Namun, menarik untuk menelisik bagaimana umat Muslim, terutama yang memiliki latar belakang budaya Tionghoa, berinteraksi dengan kehadiran figur seperti Kwan Im. Di beberapa komunitas Muslim Tionghoa, terdapat praktik akulturasi budaya di mana elemen-elemen lokal bercampur dengan praktik keagamaan. Dalam konteks ini, figur Kwan Im mungkin tidak disembah sebagai dewa, melainkan dilihat melalui lensa yang berbeda.
Beberapa cendekiawan dan anggota komunitas Muslim Tionghoa berpendapat bahwa aspek-aspek positif yang diasosiasikan dengan Kwan Im – seperti welas asih, kebaikan, perlindungan, dan empati – sebenarnya sejalan dengan nilai-nilai luhur yang diajarkan dalam Islam. Dalam Islam, Allah SWT sendiri adalah Ar-Rahman (Yang Maha Pengasih) dan Ar-Rahim (Yang Maha Penyayang). Sifat-sifat ini tercermin dalam perintah kepada umat Muslim untuk senantiasa berbuat baik, saling mengasihi, dan membantu sesama.

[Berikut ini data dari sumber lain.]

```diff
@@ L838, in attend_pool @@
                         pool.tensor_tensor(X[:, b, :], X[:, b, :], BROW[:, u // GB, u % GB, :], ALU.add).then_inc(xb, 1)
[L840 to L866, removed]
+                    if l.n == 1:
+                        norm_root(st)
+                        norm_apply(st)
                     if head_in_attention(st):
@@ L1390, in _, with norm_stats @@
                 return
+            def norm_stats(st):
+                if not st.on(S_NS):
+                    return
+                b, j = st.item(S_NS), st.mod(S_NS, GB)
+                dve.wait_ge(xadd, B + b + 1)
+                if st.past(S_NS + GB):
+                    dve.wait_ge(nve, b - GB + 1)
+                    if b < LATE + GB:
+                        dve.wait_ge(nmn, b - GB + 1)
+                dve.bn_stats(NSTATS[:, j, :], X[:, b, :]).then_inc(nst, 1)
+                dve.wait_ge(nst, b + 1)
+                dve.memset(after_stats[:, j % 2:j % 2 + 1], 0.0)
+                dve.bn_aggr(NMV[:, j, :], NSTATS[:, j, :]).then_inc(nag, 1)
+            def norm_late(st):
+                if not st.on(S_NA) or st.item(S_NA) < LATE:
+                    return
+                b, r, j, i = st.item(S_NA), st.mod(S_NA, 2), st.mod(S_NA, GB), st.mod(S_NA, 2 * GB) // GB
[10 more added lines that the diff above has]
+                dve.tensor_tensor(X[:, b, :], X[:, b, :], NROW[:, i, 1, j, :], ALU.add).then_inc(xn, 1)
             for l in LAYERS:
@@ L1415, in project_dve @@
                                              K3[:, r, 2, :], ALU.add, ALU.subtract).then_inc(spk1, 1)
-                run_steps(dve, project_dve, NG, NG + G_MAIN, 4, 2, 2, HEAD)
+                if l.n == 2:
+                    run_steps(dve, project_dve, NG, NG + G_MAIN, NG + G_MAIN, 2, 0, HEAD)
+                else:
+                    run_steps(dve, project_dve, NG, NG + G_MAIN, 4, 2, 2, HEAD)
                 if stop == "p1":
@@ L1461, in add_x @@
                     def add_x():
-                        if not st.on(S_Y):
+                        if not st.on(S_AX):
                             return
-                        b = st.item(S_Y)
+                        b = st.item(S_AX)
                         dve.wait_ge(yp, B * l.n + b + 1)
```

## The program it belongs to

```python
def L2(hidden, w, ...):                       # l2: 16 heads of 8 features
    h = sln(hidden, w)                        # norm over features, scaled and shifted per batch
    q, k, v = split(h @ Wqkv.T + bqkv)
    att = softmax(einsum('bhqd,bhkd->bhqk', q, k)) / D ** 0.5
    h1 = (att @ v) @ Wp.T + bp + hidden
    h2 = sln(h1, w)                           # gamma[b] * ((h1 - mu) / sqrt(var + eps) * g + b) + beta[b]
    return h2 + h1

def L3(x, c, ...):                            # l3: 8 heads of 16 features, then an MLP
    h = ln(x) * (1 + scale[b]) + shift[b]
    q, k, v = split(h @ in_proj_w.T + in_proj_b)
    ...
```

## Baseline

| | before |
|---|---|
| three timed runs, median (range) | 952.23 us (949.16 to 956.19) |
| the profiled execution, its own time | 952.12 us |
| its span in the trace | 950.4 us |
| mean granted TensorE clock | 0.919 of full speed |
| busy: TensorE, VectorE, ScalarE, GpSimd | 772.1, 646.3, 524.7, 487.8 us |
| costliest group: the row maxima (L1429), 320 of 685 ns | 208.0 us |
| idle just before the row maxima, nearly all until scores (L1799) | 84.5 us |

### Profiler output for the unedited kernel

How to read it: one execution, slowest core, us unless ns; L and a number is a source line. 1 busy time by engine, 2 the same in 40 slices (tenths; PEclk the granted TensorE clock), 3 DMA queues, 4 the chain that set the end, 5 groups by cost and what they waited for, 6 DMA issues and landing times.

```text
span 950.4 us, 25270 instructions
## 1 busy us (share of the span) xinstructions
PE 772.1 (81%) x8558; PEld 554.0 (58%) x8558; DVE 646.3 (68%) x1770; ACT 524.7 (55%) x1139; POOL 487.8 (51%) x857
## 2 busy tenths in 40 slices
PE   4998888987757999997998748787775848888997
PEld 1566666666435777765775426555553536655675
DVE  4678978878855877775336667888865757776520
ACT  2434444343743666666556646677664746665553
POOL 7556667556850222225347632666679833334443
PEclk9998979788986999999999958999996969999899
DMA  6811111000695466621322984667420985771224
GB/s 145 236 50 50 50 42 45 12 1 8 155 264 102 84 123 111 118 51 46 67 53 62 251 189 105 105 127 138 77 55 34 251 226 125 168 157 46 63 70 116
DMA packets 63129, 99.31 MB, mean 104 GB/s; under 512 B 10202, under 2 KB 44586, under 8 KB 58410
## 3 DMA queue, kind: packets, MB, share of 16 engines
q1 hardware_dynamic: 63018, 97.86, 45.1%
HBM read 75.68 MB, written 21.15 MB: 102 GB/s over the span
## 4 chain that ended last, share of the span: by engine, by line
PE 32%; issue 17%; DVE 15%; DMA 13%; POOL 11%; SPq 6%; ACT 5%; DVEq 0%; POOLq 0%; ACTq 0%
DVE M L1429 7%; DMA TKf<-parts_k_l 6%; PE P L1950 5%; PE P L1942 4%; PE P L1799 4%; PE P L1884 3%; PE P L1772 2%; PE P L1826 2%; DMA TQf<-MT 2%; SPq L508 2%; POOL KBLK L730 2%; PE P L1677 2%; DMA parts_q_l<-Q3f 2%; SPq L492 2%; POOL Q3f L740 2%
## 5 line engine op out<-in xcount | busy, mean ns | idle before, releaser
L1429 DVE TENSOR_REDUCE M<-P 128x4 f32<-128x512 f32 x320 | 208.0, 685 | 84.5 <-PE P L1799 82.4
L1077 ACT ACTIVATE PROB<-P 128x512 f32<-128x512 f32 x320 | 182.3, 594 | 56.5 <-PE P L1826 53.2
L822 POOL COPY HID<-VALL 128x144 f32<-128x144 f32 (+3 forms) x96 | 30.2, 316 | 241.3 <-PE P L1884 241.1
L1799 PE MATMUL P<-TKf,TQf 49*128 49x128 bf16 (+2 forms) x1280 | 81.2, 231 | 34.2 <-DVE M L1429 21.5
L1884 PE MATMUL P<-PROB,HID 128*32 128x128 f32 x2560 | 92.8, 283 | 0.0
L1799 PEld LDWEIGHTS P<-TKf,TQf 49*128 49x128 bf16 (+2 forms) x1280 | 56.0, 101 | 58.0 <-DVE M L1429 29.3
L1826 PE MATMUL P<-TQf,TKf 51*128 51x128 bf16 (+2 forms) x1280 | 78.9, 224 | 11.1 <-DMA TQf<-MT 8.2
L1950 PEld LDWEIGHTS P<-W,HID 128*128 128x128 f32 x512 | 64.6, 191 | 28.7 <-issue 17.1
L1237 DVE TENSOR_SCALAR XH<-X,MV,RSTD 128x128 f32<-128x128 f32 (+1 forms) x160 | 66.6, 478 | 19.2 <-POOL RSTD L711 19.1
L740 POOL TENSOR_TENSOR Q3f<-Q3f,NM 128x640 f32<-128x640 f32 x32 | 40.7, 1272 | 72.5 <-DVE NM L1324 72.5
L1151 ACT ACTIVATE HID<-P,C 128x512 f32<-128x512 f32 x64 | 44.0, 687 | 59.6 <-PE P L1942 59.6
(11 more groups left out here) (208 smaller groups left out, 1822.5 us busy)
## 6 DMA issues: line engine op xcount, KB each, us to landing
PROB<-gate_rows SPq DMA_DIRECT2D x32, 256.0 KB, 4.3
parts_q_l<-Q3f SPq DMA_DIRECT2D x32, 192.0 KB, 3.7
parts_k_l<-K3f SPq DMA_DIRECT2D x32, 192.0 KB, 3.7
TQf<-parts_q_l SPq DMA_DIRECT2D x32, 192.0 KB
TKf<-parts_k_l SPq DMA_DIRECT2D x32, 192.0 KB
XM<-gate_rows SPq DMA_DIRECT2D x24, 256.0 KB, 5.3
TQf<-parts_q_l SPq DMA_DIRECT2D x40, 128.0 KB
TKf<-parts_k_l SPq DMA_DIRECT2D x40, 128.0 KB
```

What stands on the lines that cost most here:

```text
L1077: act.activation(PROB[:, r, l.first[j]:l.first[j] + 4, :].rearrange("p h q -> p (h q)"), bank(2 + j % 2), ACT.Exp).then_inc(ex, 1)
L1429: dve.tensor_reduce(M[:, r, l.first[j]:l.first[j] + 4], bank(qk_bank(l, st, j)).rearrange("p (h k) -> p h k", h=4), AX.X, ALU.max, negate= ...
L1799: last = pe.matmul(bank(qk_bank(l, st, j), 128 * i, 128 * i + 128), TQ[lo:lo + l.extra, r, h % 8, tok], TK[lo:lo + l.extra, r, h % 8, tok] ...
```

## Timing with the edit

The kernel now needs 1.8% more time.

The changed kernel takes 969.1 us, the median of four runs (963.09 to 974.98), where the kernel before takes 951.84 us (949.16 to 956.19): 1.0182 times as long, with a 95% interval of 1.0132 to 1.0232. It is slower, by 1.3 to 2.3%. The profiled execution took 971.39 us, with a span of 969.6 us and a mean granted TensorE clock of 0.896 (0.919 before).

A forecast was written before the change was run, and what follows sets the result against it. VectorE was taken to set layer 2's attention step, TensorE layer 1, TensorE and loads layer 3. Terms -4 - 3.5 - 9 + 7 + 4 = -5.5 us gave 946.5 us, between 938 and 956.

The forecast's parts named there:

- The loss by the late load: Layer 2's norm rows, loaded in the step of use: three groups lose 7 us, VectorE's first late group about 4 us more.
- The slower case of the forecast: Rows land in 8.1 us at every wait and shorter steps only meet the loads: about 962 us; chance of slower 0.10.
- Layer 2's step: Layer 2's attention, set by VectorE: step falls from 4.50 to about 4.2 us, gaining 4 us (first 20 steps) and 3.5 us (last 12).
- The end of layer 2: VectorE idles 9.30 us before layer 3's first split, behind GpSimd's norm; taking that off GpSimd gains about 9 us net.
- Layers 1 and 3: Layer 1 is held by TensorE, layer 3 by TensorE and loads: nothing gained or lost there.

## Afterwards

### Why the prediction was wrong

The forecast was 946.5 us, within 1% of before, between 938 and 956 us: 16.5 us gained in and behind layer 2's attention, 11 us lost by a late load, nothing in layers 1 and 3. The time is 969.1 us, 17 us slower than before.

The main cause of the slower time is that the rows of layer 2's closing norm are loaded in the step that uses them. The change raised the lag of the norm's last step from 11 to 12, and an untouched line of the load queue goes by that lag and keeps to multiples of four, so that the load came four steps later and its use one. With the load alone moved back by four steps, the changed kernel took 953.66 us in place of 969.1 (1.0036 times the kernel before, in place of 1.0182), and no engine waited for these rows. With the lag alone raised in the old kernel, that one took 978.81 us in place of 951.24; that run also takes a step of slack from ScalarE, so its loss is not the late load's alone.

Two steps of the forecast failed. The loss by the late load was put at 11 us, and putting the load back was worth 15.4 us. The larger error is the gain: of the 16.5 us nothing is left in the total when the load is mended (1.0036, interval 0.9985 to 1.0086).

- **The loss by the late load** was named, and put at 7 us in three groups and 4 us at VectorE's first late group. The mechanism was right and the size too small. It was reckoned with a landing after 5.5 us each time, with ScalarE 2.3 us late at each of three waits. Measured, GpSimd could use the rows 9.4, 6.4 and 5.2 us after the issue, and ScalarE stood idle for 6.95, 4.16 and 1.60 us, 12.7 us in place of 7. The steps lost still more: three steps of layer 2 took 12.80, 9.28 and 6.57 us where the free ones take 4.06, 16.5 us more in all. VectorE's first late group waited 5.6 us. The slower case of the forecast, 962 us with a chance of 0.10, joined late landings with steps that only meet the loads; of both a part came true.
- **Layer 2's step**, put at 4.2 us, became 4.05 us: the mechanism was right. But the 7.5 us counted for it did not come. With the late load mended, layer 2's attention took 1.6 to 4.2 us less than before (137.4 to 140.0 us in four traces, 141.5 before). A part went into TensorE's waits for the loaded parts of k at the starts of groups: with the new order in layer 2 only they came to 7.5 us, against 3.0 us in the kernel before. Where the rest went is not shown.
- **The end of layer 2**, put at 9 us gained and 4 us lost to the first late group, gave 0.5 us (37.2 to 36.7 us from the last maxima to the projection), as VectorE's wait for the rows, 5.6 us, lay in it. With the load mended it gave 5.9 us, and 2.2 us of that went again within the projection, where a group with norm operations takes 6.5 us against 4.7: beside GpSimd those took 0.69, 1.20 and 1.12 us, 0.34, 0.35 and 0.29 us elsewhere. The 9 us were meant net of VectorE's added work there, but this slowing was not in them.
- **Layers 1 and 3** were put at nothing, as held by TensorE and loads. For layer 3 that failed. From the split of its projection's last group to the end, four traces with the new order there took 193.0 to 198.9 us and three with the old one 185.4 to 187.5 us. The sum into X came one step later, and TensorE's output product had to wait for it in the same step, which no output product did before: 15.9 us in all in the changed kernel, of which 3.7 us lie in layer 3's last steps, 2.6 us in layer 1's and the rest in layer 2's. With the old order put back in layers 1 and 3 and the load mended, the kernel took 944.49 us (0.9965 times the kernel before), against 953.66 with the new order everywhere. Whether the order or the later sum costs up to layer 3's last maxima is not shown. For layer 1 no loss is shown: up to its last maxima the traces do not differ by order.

Oleh karena itu, bagi sebagian orang, figur Kwan Im dapat diinterpretasikan secara simbolis. Ia bisa dilihat sebagai representasi dari nilai-nilai kemanusiaan universal yang digaungkan oleh berbagai tradisi spiritual, termasuk Islam. Kasih sayang, empati, dan keinginan untuk meringankan penderitaan adalah prinsip-prinsip etis yang mendasar dan dianjurkan dalam ajaran Islam melalui konsep seperti *rahmatan lil 'alamin* (rahmat bagi seluruh alam).
Pandangan ini menekankan bahwa fokus utama bukanlah pada pemujaan figur tersebut, melainkan pada penyerapan esensi nilai-nilai kebaikan yang ia wakili. Ini adalah bentuk dialog budaya dan spiritual di mana umat Muslim dapat mengidentifikasi kesamaan nilai-nilai luhur tanpa mengkompromikan prinsip tauhid mereka.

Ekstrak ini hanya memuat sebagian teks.